A challenge to plans for a commercial/shopping development in Overland Park, KS, has not met the legal criteria needed to halt the project.

The challenge comes from neighbors of the planned project. They contend that it requires zoning changes that are “unreasonable.” They also allege that the city of Overland Park violated their constitutional rights by effectively amending the city’s master development plan without following the required legal procedures.

Plans for the project call for a change in zoning from a “rural district” to one that allows mixed use. The city’s planning staff says that an acceptable land-use design would include a neighborhood shopping center, with “higher-density residential uses around the shopping center and lower-density residential use farther away.”

The justification behind the rezoning decision is that “the essential nature of the area has changed substantially since it was zoned for rural purposes nearly 20 years ago.” Moreover, Overland Park officials note, “Cities are not required to follow their master plan so long as they give consideration to its provisions.” And, they added, they gave duly mandated consideration to provisions of that master plan.

In reply, opponents of the development contend that the planners’ approval of the zoning changes amounts to a revision of the city’s master development plan. Such changes, the opponents add, simply do not follow protocol.

A Kansas court determined that the city acted reasonably when it approved the rezoning. The court concluded that the areas around the proposed development had mixed and varied uses—not merely rural ones.

The court also found that the proposed use would fit in with surrounding uses, that the land had been vacant for 14 years, and that nearby properties would not be detrimentally affected by the rezoning. In sum, the court ruled that if the rezoning were denied, the hardship to the owner of the property at issue “would be greater than any gain to the public welfare.”

The neighbors of the planned project appealed that ruling.

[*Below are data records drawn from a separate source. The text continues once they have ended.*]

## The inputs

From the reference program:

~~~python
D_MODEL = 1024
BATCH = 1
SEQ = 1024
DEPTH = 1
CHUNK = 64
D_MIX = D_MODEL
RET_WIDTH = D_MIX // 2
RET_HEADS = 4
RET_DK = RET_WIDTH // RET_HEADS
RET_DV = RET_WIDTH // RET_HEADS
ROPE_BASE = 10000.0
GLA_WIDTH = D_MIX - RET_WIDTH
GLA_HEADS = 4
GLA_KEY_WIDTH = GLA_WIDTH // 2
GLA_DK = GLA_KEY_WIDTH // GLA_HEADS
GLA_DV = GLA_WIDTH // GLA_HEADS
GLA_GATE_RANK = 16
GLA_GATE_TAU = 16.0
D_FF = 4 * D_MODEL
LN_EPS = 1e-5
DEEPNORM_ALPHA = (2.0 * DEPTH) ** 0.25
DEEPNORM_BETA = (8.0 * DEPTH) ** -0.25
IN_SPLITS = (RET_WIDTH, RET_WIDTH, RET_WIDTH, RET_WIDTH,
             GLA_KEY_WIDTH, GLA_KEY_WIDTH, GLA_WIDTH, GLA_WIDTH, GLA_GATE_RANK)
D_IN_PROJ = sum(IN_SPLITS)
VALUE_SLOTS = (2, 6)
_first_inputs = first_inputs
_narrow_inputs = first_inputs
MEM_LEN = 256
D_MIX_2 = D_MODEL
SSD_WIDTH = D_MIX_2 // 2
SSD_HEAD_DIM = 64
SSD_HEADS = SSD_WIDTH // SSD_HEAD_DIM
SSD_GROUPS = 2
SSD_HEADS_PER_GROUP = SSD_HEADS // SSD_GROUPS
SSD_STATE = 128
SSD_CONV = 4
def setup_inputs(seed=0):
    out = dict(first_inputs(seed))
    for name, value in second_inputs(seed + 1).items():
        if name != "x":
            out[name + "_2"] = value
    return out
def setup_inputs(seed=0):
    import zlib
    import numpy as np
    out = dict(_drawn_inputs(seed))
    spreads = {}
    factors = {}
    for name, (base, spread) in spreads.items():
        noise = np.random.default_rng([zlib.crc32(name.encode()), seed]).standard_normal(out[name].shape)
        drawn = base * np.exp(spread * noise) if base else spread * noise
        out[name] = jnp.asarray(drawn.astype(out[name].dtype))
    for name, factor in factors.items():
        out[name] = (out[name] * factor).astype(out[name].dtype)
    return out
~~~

A Kansas appellate court agreed with the lower court, explaining, “In Kansas, a landowner does not have a vested right to the continuation of his or her own property’s existing zoning. Here, the challenge is not the zoning of their own property but that of a neighbor, which further undercuts any expectation that the zoning will remain the same.”

Concluded the court, “In sum, the opponents of the project have not shown that the city’s grant of the rezoning request for unreasonable. Nor have they shown that they have a constitutionally protected property interest either in the continuation of the tracts prior zoning or in the continuation without change of the city’s master plan.”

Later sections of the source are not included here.